А орган все пел; блестящие горла труб, возвещающие небу о земных радостях и страданиях, разносили по всему огромному храму рокочущие стройные созвучия.
Тяжелую двустворчатую дверь закрыли, и в церкви сразу стало темно, словно кто-то выгнал отсюда солнце.
На амвоне перед ярко освещенным алтарем рядом с женой стоял на коленях Жорж. Вновь назначенный епископ Танжерский, в митре и с посохом, вышел из ризницы, дабы сочетать их во имя господне.
Задав им обычные вопросы, обменяв кольца, произнеся слова, связывающие как цепи, он обратился к новобрачным с проповедью христианской морали. Долго и высокопарно говорил он о супружеской верности. Это был высокий, плотный мужчина, один из тех красивых прелатов, которым брюшко придает величественный вид.
Чьи-то рыдания заставили некоторых обернуться. Это, закрыв лицо руками, плакала г-жа Вальтер.
Она вынуждена была уступить. Что же ей оставалось делать? Но с того самого дня, когда она, отказавшись поцеловать вернувшуюся дочь, выгнала ее из комнаты, с того самого дня, когда она в ответ на учтивый поклон Дю Руа сказала: «Вы самый низкий человек, какого я только знаю, не обращайтесь ко мне никогда, я не буду вам отвечать», — с того дня вся жизнь стала для нее сплошной нестерпимой пыткой. Она возненавидела Сюзанну острой ненавистью: это было сложное чувство, в котором безумная любовь уживалась с мучительной ревностью, необычайной ревностью матери и любовницы, затаенной, жестокой и жгучей, как зияющая рана.
И вот теперь их венчает епископ, венчает ее дочь и ее любовника, венчает в церкви, в присутствии двух тысяч человек, у нее на глазах! И она ничего не может сказать! Не может помешать этому! Не может крикнуть: «Он мой, этот человек, он мой любовник! Вы благословляете преступный союз!»
Некоторые дамы растроганно шептали:
— Как тяжело переживает бедная мать!
— Вы принадлежите к избранным мира сего, к числу самых уважаемых и богатых людей, — разглагольствовал епископ. — Ваши способности, милостивый государь, возвышают вас над толпой, вы пишете, поучаете, наставляете, ведете за собой народ, и на вас лежит почетная обязанность, вы должны подать благой пример...

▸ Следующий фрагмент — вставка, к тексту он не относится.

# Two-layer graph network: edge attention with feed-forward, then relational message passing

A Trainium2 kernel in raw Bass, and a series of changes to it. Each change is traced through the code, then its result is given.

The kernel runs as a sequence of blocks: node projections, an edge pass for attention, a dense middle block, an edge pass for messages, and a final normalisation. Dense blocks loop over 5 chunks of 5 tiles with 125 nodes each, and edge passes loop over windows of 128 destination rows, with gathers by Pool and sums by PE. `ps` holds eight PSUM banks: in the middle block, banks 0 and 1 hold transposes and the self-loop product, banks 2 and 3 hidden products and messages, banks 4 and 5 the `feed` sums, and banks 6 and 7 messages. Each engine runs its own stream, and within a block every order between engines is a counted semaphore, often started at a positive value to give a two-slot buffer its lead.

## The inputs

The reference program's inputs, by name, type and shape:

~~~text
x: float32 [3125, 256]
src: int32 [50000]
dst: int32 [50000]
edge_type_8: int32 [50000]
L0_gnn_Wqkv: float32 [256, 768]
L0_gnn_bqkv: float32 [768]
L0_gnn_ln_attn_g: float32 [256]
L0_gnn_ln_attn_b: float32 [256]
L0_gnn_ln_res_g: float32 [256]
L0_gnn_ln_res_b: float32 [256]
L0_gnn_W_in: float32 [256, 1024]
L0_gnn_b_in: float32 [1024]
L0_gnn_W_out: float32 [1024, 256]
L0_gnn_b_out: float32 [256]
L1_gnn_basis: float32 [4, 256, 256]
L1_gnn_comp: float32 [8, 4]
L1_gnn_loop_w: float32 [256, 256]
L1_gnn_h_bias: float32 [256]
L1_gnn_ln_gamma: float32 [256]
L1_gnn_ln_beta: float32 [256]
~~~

Сердце Дю Руа преисполнялось гордости. Все это один из князей римско-католической церкви говорил ему! А у себя за спиной он чувствовал толпу, именитую толпу, пришедшую сюда ради него. У него было такое чувство, будто некая сила толкает, приподнимает его. Он становится одним из властелинов мира — он, он, сын безвестных жителей Кантле!
И вдруг он ясно представил себе, как его отец и мать в своем убогом кабачке на вершине холма, под широкой руанской долиной, прислуживают своим односельчанам. Получив наследство Водрека, он послал им пять тысяч франков. Теперь он пошлет им пятьдесят, и они купят себе именьице. Они будут счастливы и довольны.
Епископ закончил свое напутственное слово. Священник в золотой епитрахили прошел в алтарь. И орган снова принялся восславлять новобрачных.